*Exercise description*.
For each line below that holds the word "layernorm", make a copy.

*Dataset records*.
☆ ☆ ☆ ☆ ☆
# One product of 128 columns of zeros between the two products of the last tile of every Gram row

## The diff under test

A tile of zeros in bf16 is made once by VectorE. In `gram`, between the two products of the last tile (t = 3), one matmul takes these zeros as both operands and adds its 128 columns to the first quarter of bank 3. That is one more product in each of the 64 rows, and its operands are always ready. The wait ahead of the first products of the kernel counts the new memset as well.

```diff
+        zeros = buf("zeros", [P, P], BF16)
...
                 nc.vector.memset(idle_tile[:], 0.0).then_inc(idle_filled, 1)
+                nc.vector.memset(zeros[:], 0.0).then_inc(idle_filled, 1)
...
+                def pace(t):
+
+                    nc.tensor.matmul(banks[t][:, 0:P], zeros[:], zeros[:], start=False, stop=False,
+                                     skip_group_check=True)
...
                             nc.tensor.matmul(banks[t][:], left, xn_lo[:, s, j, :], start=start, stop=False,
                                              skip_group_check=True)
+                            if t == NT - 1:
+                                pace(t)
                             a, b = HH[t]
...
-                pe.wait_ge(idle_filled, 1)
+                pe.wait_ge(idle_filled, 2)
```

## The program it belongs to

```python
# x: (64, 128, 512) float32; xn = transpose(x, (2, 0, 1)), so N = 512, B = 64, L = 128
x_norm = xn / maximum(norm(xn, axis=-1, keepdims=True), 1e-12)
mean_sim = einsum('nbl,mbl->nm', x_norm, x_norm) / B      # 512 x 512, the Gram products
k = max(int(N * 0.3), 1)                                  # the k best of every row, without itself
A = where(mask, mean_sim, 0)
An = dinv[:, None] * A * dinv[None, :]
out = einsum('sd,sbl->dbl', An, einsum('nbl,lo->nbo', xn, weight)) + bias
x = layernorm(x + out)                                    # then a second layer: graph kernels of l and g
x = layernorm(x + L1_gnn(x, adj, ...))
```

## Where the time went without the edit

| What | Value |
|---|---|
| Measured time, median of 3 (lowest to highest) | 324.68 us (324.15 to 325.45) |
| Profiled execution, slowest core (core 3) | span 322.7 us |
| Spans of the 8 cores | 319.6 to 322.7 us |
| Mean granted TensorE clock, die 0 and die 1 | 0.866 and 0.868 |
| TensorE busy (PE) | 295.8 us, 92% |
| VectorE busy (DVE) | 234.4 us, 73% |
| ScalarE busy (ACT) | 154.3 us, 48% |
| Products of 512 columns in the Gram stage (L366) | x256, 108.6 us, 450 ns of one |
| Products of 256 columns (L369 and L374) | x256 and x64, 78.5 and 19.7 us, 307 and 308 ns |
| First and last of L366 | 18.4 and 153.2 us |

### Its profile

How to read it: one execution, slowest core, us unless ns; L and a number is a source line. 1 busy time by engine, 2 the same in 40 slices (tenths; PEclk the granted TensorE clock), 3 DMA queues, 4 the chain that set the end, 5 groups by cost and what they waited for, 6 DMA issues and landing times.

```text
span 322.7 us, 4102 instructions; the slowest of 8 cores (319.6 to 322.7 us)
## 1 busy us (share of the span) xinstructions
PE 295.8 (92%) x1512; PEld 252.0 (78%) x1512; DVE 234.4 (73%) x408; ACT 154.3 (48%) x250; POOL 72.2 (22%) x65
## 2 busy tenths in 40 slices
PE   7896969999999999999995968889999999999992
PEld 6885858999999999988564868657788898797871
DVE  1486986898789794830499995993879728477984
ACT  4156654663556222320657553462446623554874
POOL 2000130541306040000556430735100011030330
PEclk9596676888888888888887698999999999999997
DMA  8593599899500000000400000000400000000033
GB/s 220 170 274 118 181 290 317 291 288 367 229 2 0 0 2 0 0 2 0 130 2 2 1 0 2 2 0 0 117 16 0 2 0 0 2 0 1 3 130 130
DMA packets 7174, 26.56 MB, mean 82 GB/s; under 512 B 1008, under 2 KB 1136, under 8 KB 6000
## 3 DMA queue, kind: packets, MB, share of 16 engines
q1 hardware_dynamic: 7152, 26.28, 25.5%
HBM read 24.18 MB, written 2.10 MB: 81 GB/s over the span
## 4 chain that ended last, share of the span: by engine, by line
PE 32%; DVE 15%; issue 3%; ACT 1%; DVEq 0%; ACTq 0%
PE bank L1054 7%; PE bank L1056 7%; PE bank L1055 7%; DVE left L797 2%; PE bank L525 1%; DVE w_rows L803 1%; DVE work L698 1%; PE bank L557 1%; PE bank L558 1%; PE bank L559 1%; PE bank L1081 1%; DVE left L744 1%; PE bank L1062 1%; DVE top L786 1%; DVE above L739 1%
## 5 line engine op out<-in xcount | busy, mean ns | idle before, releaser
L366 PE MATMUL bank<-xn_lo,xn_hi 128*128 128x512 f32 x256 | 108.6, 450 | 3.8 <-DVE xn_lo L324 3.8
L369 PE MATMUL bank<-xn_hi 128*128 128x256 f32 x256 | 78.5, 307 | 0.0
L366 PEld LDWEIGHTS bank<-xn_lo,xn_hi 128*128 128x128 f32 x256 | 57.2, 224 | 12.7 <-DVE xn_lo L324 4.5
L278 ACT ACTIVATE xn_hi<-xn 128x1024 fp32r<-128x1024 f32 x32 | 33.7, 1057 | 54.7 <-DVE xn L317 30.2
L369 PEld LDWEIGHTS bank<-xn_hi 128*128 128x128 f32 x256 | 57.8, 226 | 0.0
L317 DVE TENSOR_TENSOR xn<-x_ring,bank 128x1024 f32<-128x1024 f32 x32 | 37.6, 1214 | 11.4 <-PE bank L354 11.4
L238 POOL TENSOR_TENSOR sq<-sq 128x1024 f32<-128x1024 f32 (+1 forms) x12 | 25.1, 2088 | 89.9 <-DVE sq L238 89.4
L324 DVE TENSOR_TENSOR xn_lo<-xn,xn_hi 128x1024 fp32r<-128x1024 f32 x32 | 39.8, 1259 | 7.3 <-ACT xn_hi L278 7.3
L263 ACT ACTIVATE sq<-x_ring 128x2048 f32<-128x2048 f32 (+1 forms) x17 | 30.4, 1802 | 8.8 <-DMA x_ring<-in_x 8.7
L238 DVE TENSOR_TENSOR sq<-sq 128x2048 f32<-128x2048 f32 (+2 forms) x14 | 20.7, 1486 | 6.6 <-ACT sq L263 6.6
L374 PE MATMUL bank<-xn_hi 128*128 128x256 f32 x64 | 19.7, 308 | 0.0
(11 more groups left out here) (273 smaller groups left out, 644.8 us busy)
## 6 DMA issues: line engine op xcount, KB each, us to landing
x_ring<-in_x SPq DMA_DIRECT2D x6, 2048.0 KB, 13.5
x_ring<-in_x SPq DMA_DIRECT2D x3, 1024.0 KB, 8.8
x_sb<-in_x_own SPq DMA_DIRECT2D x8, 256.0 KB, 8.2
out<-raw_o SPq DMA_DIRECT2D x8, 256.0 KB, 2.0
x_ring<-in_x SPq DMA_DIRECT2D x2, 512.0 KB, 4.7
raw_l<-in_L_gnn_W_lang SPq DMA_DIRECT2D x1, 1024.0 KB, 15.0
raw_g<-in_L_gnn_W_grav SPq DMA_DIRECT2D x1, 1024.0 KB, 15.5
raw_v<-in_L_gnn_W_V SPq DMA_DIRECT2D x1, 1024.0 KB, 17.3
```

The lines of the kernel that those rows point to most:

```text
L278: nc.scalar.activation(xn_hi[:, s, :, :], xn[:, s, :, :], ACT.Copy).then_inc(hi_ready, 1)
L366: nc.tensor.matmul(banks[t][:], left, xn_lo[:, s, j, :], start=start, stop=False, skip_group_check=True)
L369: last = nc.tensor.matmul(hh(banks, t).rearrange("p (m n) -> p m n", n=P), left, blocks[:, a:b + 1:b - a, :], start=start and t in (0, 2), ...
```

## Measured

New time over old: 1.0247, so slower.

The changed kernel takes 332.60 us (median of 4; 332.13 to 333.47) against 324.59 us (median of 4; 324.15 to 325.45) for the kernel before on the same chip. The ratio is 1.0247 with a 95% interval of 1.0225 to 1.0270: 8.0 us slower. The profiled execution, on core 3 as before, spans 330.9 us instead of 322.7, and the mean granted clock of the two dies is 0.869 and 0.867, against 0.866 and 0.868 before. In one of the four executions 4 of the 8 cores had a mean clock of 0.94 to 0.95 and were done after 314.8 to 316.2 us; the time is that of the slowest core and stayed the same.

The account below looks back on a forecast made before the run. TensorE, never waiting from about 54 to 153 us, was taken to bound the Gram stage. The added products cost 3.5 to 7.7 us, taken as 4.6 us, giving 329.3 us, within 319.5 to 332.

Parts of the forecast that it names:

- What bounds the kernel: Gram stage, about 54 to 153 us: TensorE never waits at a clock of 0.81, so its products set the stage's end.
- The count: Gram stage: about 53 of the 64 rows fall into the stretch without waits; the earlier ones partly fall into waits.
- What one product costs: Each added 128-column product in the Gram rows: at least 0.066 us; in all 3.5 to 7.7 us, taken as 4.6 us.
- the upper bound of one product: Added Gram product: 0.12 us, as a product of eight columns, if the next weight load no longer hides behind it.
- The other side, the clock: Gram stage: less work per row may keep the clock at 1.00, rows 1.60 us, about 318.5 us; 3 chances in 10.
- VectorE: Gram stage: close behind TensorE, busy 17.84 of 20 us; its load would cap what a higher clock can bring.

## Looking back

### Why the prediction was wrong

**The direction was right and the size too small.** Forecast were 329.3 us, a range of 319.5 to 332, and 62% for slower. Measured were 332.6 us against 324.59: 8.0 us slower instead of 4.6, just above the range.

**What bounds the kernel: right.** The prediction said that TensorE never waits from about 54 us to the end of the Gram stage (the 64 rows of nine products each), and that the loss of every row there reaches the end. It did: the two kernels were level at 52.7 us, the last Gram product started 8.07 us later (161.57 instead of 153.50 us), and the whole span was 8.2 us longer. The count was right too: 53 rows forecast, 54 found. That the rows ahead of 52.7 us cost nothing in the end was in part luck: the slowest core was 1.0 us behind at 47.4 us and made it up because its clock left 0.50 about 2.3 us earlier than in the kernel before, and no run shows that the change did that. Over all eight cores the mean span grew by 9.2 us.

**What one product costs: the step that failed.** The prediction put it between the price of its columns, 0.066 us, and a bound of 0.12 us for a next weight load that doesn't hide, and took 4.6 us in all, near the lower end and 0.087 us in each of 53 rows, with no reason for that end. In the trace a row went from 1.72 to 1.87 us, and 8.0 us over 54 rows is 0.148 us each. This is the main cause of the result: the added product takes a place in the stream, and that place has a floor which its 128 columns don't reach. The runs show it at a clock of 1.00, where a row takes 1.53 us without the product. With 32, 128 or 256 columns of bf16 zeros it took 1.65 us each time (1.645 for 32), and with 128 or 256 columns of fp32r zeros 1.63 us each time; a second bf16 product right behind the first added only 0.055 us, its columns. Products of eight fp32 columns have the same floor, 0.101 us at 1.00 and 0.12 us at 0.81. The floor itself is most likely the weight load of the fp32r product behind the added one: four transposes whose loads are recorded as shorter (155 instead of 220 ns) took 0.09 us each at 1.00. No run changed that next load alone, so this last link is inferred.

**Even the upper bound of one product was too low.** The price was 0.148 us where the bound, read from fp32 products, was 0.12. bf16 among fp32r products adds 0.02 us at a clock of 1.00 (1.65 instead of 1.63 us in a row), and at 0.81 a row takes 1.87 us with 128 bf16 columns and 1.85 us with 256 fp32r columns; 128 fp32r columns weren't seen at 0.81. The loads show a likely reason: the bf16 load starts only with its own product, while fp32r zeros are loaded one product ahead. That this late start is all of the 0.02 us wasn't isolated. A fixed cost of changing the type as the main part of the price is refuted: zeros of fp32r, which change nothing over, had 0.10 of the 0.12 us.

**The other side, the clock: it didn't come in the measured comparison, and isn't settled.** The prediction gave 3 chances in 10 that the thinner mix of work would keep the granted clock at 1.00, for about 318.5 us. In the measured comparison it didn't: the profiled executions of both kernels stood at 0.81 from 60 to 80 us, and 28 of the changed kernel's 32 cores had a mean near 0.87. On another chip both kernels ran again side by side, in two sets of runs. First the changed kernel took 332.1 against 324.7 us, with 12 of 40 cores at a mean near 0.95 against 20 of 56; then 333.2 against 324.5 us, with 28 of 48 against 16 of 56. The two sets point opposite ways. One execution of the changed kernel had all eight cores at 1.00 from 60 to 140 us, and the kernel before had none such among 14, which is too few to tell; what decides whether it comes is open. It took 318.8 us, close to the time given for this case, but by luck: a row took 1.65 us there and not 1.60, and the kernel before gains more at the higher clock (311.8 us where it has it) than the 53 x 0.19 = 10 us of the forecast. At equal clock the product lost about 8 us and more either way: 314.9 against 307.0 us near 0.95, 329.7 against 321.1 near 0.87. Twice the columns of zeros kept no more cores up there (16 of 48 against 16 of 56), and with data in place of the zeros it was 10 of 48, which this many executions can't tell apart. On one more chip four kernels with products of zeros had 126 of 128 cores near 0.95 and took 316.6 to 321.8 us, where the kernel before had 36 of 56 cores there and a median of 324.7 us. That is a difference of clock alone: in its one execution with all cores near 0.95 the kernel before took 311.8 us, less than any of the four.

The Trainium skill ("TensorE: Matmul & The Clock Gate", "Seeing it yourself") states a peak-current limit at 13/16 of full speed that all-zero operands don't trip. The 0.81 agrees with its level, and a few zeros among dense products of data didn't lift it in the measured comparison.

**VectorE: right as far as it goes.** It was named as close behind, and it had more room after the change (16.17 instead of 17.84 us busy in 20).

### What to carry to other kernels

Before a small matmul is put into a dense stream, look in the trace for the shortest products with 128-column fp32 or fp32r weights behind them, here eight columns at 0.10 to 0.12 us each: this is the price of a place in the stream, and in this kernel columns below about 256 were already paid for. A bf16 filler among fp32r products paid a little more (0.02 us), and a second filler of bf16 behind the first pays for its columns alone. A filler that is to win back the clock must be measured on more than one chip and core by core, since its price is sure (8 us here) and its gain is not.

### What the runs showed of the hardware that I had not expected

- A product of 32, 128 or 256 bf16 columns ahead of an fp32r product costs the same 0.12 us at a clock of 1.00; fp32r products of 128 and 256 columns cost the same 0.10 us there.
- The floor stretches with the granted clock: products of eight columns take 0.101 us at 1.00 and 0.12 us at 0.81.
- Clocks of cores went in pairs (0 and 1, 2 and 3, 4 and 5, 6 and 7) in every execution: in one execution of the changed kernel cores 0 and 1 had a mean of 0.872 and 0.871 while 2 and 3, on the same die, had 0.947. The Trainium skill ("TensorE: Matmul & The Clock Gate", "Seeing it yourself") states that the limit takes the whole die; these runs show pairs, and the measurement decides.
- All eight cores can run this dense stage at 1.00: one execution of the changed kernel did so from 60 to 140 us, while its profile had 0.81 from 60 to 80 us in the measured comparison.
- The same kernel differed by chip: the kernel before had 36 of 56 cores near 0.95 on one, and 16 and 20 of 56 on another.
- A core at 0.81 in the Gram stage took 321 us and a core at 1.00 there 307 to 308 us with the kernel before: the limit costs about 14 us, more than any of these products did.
☆ ☆ ☆ ☆ ☆
*Solution to this task*.
x = layernorm(x + out)                                    # then a second layer: graph kernels of l and g
x = layernorm(x + L1_gnn(x, adj, ...))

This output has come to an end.